Years later, these workers start to develop cancers and scarring in their lungs that has developed as a direct result of these fibres. Asbestos-related diseases such as mesothelioma and asbestosis have a long latency period and it can take between 15 and 60 years for symptoms to become apparent.

These conditions cannot be cured and statistics from Cancer Research UK show that just 10% of people diagnosed with mesothelioma will survive beyond 3 years. Asbestos-related diseases are a type of industrial illness which clearly requires substantial compensation to be paid to the injured person or their family, if the person has died.

The key question is that of who should pay the compensation and how much. If a person suffering from mesothelioma or asbestosis has worked for more than one firm that exposed him to the dangers of asbestos, are the companies jointly liable to pay compensation or can just one company be found to be negligent?

A ruling in the case of Fairchild (2002) created the precedent that if one business could be found to have been negligent, that business would have to pay the full compensation award. This was greeted with relief from claimants, who find it difficult or even impossible to track down all the employers who may have exposed them to the risk of asbestos after 30 years.

However, this ruling was amended by the House of Lords in the recent case of Barker v St Gobain Pipelines (2006). It was decided that all the companies who had exposed the claimant to asbestos should share the compensation burden. The insurance company of each business would pay compensation in proportion to the risk they caused.
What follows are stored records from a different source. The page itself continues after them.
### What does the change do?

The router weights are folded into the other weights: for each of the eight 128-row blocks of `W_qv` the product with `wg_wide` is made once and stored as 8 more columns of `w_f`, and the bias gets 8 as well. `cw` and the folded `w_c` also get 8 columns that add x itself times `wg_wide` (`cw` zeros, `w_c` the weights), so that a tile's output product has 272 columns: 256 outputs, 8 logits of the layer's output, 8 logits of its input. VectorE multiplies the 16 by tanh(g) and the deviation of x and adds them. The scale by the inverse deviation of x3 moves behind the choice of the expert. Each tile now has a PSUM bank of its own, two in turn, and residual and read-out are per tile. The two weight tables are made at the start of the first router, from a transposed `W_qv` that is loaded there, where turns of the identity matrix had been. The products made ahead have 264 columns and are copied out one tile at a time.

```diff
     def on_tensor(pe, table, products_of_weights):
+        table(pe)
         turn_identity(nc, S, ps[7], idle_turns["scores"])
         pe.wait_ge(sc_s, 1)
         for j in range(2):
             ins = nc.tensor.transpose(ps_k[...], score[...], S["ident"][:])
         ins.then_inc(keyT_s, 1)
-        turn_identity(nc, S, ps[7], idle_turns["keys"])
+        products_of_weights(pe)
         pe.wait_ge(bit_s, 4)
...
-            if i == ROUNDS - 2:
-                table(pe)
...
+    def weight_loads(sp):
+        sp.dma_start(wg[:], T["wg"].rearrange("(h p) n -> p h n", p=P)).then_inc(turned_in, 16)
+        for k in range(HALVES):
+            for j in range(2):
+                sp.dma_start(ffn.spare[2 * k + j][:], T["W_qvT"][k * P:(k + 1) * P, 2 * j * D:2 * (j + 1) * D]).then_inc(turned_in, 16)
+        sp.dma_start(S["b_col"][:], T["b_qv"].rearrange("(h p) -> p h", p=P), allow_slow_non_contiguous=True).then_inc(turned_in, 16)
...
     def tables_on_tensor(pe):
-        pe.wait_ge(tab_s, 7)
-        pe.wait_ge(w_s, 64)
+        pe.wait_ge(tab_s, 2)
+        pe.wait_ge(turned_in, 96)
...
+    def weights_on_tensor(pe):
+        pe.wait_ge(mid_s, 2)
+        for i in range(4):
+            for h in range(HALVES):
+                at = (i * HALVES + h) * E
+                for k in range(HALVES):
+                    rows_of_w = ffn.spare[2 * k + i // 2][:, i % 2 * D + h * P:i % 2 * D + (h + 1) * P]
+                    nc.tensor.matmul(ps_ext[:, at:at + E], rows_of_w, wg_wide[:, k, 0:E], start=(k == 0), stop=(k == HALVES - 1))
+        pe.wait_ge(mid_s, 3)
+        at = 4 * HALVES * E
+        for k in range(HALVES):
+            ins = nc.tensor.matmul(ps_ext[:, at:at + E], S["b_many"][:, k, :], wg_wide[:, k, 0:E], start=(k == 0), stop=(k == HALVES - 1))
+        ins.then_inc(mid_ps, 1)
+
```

This could present the scenario of mesothelioma and asbestosis sufferers only receiving part of the compensation to which they are entitled if they are unable to identify all of the businesses that may have caused their industrial illness.

The Pneumoconiosis (Workers' Compensation) Act of 1979 offers people the chance to make a compensation claim if they cannot track down any of their employers during their time of exposure to asbestos. However, if any mesothelioma or asbestosis compensation at all has been awarded to the claimant by the Courts, this fund is made unavailable, meaning that this Act will not be of any assistance to the people who have received partial compensation.

A solution must be reached for the thousands of people who are diagnosed with mesothelioma, asbestosis, and other asbestos-related industrial illnesses each year. The legacy of asbestos is still here for years to come. A Health and Safety Executive report in 2003 suggested that diagnoses of these diseases will hit peak figures between 2011 and 2015, when at least 2,500 people a year will be dying from asbestos-related disease.

Just what the answer is has not yet been determined. One idea that has been put forward is that of having the equivalent of the Motor Insurers Bureau, which would represent untraceable companies. Insurers would each put into a pool to which claimants could turn after all other options are exhausted.

Another option is that the ruling in the Barker case is overturned and the previous method of one company taking full responsibility for compensation is reinstated. However, insurance companies are likely to offer many objections to this suggestion.

The most important thing is that the people suffering from mesothelioma, asbestosis and other incurable industrial illnesses get compensation for their injuries. It is recommended that anyone considering making a compensation claim of this type gets specialist representation from personal injury solicitors with particular experience and expertise in this field.